Please copy every line from the following entries in which the word "ACTIVATE" appears.

BEGIN

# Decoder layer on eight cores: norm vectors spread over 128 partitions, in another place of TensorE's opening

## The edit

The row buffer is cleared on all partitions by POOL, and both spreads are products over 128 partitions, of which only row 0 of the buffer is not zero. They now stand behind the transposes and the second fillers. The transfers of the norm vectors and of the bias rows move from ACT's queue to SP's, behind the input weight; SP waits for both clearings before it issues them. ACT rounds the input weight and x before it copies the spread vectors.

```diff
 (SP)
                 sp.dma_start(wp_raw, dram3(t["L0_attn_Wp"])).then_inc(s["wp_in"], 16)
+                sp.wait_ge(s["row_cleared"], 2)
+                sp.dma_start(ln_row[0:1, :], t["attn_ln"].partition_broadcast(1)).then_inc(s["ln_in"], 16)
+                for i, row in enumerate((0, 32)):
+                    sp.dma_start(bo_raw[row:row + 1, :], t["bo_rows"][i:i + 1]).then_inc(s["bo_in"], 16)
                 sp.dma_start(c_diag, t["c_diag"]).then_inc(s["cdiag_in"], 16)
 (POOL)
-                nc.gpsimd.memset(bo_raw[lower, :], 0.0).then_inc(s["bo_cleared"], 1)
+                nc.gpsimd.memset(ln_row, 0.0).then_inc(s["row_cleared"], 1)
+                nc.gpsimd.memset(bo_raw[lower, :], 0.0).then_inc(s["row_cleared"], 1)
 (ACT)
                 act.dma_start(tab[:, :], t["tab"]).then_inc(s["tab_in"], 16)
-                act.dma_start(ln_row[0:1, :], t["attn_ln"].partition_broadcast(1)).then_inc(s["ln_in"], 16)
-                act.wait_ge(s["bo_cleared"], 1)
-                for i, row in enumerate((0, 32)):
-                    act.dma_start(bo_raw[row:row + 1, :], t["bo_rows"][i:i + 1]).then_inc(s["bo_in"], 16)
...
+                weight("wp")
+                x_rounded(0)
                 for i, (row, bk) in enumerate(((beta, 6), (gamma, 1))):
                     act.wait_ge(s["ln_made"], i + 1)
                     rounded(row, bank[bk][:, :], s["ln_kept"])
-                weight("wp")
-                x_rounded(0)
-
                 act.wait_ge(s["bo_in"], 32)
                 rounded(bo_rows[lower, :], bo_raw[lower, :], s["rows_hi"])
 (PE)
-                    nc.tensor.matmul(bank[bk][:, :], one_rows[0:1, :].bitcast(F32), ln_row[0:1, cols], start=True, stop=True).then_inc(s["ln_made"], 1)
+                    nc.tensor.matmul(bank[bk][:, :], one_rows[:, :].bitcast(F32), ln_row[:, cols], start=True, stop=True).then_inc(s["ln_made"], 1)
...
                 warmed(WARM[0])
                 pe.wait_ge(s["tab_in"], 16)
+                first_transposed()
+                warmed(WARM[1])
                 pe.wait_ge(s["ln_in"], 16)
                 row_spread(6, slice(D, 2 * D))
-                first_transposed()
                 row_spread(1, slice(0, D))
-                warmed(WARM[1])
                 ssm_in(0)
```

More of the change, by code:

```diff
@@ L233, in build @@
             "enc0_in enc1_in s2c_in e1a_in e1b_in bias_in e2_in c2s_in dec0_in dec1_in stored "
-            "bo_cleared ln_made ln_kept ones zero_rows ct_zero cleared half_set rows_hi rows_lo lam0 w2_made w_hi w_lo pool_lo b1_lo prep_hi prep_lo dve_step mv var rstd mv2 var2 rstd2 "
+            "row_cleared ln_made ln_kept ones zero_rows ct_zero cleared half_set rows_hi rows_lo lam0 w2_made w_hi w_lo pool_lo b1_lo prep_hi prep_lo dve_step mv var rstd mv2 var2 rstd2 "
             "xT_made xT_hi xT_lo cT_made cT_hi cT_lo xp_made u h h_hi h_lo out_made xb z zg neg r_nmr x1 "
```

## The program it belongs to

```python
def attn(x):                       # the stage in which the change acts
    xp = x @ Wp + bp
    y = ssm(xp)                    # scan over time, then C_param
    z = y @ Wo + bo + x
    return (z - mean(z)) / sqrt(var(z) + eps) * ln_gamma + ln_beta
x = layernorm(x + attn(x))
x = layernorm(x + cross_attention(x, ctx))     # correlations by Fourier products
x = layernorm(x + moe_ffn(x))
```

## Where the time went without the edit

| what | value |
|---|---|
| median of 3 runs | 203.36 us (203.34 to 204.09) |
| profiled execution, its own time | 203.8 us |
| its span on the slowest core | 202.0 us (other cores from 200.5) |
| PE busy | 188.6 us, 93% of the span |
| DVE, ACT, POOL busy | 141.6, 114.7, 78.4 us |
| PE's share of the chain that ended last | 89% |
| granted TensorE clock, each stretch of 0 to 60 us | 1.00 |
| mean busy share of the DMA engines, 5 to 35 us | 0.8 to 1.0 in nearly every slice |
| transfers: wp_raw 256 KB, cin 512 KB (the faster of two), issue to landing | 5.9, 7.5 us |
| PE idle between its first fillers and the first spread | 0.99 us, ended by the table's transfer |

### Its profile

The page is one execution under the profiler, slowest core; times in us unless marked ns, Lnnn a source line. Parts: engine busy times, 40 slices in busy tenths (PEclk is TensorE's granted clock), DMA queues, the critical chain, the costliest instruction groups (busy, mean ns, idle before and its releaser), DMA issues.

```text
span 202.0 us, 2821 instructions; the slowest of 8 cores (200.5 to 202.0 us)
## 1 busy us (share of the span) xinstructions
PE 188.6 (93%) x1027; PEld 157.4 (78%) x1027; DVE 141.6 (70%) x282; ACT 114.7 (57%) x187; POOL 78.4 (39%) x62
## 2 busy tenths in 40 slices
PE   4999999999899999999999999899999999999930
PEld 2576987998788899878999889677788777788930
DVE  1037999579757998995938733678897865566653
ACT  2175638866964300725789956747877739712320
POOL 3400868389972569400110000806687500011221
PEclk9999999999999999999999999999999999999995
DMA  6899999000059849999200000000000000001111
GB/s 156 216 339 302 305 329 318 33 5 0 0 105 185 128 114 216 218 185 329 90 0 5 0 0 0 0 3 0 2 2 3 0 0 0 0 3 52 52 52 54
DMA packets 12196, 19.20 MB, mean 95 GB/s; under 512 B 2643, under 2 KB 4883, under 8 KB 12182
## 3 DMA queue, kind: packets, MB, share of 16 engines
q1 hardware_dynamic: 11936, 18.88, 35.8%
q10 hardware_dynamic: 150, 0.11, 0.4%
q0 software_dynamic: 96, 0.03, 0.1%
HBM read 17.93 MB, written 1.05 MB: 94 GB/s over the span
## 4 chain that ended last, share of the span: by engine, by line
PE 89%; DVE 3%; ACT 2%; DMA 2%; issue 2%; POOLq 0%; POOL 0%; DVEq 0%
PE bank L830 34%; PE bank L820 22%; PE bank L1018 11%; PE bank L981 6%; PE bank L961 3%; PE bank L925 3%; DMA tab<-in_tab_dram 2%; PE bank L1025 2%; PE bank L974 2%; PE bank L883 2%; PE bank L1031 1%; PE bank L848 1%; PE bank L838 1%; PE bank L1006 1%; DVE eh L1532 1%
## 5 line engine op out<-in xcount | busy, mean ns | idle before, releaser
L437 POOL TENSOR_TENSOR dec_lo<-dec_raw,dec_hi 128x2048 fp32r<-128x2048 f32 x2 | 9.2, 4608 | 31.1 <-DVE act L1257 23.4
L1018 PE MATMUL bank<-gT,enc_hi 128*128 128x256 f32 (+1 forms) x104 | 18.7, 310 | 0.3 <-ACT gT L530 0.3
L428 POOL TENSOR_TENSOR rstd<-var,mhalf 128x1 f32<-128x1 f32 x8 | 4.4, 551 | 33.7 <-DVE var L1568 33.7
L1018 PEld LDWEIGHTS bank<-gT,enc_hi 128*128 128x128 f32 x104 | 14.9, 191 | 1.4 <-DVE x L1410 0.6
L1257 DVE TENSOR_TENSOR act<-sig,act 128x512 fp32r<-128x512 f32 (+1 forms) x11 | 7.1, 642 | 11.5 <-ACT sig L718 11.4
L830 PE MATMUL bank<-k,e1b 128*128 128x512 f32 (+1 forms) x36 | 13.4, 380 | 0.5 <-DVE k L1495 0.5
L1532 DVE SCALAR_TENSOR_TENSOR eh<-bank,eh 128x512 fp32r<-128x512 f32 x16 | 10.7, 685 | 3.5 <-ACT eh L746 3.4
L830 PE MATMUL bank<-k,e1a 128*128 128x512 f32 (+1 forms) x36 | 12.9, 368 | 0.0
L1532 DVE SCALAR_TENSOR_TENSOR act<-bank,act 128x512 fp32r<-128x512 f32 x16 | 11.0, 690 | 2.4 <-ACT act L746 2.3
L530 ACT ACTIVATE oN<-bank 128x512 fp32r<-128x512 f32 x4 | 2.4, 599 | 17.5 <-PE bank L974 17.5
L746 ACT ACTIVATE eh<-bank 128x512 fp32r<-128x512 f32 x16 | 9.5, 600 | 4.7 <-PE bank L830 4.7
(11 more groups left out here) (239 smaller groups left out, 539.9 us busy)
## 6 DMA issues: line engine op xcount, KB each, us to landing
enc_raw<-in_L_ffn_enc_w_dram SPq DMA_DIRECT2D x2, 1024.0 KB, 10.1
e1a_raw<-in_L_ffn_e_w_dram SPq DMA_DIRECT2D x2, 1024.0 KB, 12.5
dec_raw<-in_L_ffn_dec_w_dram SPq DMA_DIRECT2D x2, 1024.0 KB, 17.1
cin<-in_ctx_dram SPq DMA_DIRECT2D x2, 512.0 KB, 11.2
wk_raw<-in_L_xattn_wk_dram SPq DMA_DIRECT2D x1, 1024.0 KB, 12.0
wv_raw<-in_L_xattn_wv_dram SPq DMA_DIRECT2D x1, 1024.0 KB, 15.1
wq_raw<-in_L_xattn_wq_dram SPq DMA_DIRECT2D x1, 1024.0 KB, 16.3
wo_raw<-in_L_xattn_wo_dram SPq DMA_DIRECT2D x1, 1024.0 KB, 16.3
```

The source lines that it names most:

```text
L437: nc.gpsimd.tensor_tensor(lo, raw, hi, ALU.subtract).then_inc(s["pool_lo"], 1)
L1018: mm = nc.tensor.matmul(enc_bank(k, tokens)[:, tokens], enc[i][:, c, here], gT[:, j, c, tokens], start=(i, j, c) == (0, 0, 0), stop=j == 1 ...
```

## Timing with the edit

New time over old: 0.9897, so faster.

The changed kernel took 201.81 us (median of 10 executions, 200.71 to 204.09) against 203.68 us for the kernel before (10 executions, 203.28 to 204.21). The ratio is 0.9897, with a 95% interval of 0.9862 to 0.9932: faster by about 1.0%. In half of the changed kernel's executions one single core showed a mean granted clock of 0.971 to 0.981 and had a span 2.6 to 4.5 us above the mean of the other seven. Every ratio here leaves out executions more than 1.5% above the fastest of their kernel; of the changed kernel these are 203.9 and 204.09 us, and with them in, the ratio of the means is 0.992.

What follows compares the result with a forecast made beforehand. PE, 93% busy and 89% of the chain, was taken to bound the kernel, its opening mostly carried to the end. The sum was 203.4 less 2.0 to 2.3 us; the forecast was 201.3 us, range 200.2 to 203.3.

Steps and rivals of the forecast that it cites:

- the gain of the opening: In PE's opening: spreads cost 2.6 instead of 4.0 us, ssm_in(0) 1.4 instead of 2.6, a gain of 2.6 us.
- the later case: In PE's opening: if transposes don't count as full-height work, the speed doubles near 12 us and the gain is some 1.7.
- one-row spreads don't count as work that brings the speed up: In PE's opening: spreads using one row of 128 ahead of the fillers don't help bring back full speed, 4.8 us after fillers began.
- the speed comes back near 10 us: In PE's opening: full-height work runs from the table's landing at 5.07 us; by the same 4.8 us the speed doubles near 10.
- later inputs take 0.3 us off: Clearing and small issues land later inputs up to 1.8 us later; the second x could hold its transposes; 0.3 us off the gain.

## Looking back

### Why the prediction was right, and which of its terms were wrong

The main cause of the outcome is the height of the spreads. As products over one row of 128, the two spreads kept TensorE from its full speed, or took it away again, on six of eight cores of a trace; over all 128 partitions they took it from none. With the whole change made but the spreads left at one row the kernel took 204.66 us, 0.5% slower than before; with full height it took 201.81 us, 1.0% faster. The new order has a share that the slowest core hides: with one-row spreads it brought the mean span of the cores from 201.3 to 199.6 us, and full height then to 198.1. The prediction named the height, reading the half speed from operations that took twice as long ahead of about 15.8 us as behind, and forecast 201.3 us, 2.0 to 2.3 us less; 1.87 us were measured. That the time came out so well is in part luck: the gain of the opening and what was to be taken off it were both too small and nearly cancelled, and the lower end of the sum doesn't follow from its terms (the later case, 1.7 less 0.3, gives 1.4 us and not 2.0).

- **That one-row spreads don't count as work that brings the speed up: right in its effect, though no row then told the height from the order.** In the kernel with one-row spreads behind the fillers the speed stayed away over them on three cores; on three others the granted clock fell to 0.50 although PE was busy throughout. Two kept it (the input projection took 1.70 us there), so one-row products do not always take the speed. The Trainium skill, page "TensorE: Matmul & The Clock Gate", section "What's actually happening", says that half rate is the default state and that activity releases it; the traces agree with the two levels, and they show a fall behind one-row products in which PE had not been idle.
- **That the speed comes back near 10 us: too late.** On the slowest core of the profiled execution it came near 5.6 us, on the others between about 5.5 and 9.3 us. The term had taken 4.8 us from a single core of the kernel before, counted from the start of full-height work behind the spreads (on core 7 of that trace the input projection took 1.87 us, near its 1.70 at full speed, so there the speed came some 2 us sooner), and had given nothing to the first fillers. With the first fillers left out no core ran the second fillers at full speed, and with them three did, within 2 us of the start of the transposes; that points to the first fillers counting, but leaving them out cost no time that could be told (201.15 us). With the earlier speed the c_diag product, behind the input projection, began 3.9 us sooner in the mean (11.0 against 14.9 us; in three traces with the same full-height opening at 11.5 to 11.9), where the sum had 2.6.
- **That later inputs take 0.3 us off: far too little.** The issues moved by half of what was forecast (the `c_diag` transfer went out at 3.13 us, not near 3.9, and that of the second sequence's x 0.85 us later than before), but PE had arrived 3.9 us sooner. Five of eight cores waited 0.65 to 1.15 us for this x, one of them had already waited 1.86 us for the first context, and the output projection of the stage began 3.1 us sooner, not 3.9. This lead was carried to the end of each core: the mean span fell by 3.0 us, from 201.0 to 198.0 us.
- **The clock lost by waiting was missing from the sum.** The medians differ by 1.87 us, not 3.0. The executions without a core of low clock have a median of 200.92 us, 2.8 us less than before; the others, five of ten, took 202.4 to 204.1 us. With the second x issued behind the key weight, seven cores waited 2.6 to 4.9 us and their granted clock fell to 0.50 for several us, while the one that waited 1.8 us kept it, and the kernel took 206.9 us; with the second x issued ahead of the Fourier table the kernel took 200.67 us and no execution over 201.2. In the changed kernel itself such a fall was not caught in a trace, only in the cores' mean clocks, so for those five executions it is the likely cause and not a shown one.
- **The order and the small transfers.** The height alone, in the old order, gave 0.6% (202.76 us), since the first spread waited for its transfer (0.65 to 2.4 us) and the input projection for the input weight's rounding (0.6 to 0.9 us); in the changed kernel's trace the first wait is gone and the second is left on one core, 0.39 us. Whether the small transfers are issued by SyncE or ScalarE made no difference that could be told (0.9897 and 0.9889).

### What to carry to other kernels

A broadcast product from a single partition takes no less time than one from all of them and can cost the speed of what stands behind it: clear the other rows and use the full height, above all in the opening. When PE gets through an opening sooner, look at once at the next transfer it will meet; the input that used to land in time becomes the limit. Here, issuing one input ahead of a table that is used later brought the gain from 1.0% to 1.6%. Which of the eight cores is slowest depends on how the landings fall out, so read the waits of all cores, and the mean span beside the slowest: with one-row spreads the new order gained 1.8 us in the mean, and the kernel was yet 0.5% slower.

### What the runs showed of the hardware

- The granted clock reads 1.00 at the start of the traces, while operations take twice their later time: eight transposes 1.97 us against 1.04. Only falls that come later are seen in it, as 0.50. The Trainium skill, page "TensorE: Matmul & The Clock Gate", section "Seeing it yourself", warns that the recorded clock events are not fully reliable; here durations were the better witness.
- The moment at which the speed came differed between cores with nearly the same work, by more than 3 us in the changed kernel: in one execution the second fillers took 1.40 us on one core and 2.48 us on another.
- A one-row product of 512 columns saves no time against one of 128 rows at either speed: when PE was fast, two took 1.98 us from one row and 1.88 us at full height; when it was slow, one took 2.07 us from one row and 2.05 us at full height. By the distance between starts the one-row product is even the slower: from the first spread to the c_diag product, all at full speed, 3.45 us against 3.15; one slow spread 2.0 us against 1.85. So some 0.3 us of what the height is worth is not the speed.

END

_Answer section_
L530 ACT ACTIVATE oN<-bank 128x512 fp32r<-128x512 f32 x4 | 2.4, 599 | 17.5 <-PE bank L974 17.5
L746 ACT ACTIVATE eh<-bank 128x512 fp32r<-128x512 f32 x16 | 9.5, 600 | 4.7 <-PE bank L830 4.7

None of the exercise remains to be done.